ASSIGNED TASK:
Lines holding the string "version" are the ones to copy from this listing.

MATERIAL TO PROCESS Start Marker

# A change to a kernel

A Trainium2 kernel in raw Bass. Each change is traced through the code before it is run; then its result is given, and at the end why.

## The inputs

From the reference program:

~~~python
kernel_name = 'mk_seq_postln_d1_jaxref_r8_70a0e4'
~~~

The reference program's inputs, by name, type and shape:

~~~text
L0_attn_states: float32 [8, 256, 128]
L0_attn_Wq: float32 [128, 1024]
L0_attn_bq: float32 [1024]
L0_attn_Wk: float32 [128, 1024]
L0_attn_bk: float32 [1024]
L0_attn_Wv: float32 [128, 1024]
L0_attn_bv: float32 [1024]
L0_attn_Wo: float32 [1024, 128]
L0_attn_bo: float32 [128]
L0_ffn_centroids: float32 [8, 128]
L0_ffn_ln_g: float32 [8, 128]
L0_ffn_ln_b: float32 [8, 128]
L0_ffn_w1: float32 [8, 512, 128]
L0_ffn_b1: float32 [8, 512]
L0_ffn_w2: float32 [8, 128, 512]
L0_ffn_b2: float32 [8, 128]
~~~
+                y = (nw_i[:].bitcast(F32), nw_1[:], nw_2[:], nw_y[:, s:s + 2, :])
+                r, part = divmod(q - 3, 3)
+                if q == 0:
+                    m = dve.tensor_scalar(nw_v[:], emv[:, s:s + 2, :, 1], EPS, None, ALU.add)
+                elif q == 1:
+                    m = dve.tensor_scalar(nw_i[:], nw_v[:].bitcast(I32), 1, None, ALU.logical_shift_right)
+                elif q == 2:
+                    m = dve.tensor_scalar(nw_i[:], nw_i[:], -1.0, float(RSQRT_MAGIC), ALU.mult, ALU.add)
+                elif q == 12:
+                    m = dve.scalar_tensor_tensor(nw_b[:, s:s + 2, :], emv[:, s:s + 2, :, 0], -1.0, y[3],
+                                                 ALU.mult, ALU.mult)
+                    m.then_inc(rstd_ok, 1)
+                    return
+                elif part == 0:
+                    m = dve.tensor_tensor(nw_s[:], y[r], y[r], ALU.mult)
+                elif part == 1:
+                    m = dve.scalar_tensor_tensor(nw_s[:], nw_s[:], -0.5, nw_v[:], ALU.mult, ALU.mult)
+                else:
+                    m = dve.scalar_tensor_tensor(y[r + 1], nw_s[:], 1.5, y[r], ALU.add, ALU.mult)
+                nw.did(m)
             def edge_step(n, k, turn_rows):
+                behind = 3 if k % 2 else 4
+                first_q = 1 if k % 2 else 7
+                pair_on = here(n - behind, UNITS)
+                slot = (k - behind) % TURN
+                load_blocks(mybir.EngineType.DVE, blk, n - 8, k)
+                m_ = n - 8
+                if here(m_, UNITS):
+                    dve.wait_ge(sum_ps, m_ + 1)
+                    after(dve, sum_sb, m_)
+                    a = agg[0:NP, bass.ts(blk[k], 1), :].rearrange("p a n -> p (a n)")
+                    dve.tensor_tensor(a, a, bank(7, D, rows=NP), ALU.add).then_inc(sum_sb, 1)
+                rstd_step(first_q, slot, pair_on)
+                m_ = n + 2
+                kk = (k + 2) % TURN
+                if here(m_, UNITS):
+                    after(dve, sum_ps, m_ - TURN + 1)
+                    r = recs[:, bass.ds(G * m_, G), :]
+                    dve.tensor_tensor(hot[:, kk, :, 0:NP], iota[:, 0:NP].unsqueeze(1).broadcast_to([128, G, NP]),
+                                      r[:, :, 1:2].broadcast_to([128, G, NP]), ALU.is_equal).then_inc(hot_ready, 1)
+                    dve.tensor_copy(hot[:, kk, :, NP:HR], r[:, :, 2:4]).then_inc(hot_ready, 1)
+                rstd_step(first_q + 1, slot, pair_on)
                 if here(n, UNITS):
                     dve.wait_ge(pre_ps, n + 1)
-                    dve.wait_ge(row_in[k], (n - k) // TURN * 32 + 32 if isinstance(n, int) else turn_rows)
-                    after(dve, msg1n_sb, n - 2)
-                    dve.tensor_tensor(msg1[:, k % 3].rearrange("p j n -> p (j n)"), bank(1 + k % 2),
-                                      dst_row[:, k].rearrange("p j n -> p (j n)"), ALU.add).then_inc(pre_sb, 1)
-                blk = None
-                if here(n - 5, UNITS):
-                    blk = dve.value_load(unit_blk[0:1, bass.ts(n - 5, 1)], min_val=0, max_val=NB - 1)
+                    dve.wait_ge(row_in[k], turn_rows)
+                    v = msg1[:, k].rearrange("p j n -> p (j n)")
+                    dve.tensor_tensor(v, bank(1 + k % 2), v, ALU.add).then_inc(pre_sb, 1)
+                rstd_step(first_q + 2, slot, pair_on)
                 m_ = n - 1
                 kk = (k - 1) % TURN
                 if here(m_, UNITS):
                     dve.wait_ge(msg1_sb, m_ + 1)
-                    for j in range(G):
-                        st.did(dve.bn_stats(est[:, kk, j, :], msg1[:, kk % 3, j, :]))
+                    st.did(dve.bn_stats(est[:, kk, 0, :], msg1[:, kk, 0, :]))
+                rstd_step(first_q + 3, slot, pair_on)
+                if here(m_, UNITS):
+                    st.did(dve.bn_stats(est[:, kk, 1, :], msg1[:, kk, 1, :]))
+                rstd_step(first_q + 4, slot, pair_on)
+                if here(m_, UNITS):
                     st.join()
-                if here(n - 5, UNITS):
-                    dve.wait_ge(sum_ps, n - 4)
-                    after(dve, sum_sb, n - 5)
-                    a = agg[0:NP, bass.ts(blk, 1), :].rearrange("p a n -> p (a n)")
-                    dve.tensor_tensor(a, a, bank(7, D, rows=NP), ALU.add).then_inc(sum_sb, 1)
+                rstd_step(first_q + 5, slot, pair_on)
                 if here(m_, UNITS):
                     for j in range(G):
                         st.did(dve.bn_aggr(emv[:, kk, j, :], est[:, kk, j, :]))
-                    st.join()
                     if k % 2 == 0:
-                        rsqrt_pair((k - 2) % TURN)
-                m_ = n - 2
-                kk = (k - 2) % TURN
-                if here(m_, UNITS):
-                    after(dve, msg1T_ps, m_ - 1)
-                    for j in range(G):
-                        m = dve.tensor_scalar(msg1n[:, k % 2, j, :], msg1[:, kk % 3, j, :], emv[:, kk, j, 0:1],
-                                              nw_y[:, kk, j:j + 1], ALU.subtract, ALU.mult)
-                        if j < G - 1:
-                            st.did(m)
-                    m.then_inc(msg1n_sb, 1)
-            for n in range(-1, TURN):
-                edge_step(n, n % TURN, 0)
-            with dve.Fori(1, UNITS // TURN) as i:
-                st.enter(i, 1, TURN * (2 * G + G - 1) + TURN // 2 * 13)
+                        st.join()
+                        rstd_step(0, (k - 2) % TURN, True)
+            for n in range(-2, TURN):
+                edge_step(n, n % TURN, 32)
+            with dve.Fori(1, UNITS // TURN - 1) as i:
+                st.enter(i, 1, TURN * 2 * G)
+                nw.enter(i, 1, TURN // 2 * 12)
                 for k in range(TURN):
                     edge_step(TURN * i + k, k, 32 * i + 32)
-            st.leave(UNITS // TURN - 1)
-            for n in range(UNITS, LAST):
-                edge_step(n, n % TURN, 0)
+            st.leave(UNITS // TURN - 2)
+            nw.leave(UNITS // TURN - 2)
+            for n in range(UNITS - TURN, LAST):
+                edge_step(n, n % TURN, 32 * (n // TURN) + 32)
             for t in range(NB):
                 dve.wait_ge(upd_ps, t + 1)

MATERIAL TO PROCESS End Marker
MATERIAL TO PROCESS Start Marker

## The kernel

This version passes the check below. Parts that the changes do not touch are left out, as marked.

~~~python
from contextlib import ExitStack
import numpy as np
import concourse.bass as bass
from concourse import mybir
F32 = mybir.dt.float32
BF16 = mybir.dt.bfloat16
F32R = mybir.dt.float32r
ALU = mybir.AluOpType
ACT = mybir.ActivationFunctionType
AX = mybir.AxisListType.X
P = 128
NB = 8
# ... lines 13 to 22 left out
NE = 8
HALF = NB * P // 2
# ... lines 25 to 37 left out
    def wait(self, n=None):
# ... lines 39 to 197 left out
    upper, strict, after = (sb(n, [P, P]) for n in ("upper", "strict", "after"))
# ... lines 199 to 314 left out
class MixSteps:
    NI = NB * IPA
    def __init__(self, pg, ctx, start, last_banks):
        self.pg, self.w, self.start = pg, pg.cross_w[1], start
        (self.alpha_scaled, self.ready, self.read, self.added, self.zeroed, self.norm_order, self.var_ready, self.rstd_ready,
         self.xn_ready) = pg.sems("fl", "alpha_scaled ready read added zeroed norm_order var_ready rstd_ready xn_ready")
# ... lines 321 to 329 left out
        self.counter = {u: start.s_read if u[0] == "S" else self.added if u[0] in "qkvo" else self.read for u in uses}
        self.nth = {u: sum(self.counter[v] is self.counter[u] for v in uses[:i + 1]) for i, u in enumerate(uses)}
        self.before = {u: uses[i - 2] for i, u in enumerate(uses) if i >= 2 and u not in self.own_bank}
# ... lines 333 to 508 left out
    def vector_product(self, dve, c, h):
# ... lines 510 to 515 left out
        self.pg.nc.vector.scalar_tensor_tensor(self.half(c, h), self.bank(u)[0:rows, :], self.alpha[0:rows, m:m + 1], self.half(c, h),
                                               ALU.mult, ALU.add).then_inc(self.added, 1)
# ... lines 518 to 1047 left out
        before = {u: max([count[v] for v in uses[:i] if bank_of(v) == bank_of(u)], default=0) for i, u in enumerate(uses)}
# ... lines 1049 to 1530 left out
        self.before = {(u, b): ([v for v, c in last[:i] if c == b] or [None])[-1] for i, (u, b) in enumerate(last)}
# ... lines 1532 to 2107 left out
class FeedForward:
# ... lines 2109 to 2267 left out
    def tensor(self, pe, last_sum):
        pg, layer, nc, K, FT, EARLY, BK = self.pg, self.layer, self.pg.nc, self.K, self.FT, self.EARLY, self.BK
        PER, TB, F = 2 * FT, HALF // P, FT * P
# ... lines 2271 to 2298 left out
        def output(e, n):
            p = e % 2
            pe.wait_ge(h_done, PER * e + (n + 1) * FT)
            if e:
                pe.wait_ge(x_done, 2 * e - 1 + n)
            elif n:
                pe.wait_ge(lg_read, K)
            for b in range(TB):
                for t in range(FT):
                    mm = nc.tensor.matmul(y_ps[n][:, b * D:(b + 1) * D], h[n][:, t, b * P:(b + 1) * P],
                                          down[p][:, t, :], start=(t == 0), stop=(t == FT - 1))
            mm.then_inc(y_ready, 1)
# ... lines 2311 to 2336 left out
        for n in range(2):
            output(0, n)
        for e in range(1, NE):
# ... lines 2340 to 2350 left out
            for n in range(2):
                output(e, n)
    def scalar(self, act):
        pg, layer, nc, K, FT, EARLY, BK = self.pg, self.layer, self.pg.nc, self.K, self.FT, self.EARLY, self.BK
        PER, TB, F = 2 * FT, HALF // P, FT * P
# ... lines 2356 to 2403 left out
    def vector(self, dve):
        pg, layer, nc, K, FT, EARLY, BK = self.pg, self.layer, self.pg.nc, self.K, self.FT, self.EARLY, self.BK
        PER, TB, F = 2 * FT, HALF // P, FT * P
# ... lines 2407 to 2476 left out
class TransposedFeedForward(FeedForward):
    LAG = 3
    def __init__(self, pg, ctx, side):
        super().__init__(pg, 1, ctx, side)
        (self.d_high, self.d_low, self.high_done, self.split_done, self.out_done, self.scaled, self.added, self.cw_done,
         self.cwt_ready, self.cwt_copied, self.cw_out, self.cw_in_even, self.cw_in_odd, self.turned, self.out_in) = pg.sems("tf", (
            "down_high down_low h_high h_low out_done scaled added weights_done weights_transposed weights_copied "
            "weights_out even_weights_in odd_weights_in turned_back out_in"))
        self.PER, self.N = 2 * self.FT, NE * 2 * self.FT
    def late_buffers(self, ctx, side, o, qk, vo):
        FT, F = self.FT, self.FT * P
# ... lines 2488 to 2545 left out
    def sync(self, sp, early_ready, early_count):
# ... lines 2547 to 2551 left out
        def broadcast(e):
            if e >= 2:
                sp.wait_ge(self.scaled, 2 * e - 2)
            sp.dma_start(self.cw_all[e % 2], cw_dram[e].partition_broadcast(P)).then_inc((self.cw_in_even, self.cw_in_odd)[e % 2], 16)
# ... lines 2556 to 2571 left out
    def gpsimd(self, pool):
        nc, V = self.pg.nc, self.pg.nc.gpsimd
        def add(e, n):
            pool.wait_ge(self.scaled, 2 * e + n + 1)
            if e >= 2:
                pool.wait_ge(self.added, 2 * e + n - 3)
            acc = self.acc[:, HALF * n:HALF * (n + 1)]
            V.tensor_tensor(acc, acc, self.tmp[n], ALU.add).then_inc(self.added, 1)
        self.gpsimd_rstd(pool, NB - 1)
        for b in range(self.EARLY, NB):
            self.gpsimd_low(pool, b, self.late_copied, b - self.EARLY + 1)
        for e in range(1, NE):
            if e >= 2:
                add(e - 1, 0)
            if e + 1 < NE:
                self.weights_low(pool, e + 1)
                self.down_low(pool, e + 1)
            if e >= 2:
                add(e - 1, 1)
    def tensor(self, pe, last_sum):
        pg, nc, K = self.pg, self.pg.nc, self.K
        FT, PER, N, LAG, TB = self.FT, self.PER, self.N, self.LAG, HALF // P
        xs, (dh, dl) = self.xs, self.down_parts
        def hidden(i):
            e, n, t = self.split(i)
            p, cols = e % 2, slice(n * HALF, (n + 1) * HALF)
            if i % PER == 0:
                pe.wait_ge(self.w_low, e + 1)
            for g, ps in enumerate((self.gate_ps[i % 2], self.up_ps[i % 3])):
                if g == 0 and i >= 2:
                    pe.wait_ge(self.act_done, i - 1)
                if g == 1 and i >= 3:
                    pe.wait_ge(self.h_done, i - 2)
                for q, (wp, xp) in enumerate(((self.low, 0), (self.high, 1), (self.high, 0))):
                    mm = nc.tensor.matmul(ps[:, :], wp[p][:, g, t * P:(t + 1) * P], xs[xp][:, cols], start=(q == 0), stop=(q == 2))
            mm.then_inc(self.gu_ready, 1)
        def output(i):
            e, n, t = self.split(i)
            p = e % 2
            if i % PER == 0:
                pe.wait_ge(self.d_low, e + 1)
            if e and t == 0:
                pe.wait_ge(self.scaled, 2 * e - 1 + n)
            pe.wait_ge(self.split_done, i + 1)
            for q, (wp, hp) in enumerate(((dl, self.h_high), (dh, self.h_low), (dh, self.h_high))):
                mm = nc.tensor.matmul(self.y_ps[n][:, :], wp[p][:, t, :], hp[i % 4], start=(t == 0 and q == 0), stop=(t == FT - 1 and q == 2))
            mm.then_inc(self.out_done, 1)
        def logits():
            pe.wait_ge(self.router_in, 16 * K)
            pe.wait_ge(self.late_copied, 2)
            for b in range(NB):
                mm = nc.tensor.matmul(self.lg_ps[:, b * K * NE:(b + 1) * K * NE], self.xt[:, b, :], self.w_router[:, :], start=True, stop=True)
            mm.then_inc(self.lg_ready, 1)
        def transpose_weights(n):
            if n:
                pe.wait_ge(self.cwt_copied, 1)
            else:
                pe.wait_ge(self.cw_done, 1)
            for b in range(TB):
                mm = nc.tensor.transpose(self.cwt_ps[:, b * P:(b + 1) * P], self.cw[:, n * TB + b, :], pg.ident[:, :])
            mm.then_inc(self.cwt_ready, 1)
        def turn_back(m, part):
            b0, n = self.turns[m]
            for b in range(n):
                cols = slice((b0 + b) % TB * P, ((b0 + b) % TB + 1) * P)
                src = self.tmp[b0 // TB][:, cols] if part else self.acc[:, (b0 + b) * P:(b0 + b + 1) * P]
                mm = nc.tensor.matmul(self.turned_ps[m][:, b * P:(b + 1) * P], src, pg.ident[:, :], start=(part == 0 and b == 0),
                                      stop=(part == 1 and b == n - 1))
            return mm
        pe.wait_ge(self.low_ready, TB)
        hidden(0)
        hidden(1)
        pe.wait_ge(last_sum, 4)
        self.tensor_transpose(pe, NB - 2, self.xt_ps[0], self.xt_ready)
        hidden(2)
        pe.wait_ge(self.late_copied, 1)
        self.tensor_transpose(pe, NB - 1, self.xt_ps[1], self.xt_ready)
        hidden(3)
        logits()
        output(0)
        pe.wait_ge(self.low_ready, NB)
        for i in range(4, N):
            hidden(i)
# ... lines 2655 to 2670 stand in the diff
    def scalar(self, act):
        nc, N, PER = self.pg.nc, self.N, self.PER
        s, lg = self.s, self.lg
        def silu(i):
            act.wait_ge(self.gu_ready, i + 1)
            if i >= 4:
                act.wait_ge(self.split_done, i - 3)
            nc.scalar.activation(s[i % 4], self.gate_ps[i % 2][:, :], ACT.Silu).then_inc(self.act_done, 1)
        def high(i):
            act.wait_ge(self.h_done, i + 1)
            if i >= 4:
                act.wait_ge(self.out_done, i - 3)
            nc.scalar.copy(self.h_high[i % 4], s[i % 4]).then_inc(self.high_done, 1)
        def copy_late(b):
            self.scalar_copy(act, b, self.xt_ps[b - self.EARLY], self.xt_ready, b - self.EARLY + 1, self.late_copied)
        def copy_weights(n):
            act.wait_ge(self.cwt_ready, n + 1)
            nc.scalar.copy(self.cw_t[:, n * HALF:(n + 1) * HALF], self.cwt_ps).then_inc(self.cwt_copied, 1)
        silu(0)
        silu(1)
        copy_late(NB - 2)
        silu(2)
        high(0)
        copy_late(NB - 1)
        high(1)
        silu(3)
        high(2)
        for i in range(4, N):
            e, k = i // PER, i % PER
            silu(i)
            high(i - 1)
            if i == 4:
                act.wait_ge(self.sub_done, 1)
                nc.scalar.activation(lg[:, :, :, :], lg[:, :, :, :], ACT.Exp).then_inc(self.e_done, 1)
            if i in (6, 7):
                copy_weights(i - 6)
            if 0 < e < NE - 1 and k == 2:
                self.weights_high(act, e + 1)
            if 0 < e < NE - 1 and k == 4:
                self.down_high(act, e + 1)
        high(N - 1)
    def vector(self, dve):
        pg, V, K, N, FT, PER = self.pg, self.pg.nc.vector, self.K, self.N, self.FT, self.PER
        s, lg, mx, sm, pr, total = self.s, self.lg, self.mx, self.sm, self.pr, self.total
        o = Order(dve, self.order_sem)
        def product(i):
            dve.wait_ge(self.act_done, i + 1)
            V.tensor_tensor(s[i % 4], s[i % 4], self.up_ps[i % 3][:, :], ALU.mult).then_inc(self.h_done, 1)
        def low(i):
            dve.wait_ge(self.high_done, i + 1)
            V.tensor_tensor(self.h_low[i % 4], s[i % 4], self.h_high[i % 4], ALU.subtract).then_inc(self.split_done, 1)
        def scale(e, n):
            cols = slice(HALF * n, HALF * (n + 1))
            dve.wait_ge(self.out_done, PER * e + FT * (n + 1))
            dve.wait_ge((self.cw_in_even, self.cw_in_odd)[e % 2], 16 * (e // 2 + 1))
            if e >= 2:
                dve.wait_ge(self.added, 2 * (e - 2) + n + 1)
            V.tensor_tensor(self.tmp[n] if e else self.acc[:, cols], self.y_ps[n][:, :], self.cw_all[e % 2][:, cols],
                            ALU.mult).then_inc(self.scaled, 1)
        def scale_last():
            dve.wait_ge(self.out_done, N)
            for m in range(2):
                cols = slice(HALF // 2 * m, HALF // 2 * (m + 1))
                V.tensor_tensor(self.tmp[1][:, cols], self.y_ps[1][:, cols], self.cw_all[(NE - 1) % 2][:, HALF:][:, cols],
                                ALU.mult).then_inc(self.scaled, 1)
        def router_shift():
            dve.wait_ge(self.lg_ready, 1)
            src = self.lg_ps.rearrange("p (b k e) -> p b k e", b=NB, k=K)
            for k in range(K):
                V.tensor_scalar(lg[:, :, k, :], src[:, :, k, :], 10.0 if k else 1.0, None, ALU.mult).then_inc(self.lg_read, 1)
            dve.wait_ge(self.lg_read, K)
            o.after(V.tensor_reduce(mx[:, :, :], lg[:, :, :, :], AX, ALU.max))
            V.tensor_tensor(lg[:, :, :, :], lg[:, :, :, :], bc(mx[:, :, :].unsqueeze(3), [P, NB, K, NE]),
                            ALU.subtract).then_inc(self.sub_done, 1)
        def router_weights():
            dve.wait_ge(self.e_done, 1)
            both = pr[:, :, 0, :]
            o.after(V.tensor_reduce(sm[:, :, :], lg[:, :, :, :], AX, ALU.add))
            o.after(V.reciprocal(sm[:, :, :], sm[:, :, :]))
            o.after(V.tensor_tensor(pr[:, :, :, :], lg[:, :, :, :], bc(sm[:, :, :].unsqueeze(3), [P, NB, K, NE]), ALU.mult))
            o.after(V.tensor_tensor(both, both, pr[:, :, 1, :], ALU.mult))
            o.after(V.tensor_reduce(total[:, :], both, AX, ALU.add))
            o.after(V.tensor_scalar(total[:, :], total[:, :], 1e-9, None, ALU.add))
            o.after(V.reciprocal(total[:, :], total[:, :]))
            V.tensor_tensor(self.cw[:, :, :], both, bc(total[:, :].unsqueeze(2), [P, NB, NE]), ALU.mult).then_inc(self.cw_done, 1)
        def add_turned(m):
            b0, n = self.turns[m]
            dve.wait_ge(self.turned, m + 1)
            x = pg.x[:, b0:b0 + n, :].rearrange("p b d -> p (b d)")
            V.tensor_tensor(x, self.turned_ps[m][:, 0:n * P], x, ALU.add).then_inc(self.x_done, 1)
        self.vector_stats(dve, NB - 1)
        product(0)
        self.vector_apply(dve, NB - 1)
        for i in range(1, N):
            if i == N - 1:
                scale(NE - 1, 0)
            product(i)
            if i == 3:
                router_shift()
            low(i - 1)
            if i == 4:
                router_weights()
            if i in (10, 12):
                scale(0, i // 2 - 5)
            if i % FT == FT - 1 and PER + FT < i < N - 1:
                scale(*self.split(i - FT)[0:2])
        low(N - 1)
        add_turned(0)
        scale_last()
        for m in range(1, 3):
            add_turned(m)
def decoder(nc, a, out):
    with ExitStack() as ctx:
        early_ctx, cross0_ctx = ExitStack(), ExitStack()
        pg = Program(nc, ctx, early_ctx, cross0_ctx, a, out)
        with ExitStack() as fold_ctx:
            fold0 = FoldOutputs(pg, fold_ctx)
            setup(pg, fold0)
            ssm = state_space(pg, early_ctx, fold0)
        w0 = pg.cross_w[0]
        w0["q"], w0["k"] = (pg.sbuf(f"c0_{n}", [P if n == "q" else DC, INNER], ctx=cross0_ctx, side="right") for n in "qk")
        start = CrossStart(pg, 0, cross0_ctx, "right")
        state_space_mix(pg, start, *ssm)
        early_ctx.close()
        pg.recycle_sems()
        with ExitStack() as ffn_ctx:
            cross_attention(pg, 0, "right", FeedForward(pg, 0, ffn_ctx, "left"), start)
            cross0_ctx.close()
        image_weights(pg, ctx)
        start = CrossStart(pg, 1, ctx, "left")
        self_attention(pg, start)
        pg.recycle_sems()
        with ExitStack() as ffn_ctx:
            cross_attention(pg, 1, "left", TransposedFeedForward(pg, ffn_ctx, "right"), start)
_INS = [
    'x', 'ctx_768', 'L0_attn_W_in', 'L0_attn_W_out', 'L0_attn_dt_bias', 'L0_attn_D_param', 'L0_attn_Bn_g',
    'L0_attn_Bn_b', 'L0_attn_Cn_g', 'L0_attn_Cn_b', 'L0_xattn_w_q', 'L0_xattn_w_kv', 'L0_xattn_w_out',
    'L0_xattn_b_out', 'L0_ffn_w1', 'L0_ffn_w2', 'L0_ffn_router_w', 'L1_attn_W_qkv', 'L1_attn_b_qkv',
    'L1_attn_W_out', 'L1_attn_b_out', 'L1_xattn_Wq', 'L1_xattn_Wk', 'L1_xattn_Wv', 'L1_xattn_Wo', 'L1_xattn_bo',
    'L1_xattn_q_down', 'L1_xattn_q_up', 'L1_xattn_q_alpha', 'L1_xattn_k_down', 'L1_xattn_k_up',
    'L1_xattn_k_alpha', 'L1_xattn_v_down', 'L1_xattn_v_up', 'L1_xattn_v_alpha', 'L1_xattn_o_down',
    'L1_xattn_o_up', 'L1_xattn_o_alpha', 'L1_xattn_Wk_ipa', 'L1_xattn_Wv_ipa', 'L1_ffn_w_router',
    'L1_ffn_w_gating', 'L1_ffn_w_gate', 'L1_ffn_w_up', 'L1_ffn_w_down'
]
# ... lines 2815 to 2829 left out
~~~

MATERIAL TO PROCESS End Marker
MATERIAL TO PROCESS Start Marker

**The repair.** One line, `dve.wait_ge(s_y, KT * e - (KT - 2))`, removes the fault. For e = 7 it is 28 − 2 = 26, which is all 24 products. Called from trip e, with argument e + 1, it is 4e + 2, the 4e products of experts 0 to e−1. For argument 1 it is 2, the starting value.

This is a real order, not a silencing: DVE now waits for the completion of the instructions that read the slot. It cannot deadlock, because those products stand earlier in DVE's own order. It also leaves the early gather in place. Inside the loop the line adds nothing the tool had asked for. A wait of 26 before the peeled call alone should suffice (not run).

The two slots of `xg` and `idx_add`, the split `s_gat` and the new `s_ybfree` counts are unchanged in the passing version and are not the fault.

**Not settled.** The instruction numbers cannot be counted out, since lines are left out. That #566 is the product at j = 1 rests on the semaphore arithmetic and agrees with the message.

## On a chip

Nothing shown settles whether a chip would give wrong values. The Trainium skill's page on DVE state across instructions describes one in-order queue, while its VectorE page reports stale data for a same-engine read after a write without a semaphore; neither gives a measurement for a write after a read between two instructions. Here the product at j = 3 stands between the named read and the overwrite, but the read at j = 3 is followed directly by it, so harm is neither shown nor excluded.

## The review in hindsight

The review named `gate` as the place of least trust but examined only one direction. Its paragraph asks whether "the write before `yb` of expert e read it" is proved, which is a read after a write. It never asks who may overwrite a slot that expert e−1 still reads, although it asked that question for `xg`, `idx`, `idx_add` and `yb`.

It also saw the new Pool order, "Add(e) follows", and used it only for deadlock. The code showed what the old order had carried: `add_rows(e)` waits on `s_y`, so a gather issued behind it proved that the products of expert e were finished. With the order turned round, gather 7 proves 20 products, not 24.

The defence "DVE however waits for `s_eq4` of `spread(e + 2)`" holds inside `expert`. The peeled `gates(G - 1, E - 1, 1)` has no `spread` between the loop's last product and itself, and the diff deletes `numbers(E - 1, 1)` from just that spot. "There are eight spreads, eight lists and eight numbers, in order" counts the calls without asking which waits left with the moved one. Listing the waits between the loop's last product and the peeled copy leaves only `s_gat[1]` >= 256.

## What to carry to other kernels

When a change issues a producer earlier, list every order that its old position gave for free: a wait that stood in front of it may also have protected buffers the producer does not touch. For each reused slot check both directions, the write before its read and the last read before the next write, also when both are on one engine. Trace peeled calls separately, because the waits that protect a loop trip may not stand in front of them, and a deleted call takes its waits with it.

MATERIAL TO PROCESS End Marker

RESULT OF THIS EXERCISE:
This version passes the check below. Parts that the changes do not touch are left out, as marked.
The two slots of `xg` and `idx_add`, the split `s_gat` and the new `s_ybfree` counts are unchanged in the passing version and are not the fault.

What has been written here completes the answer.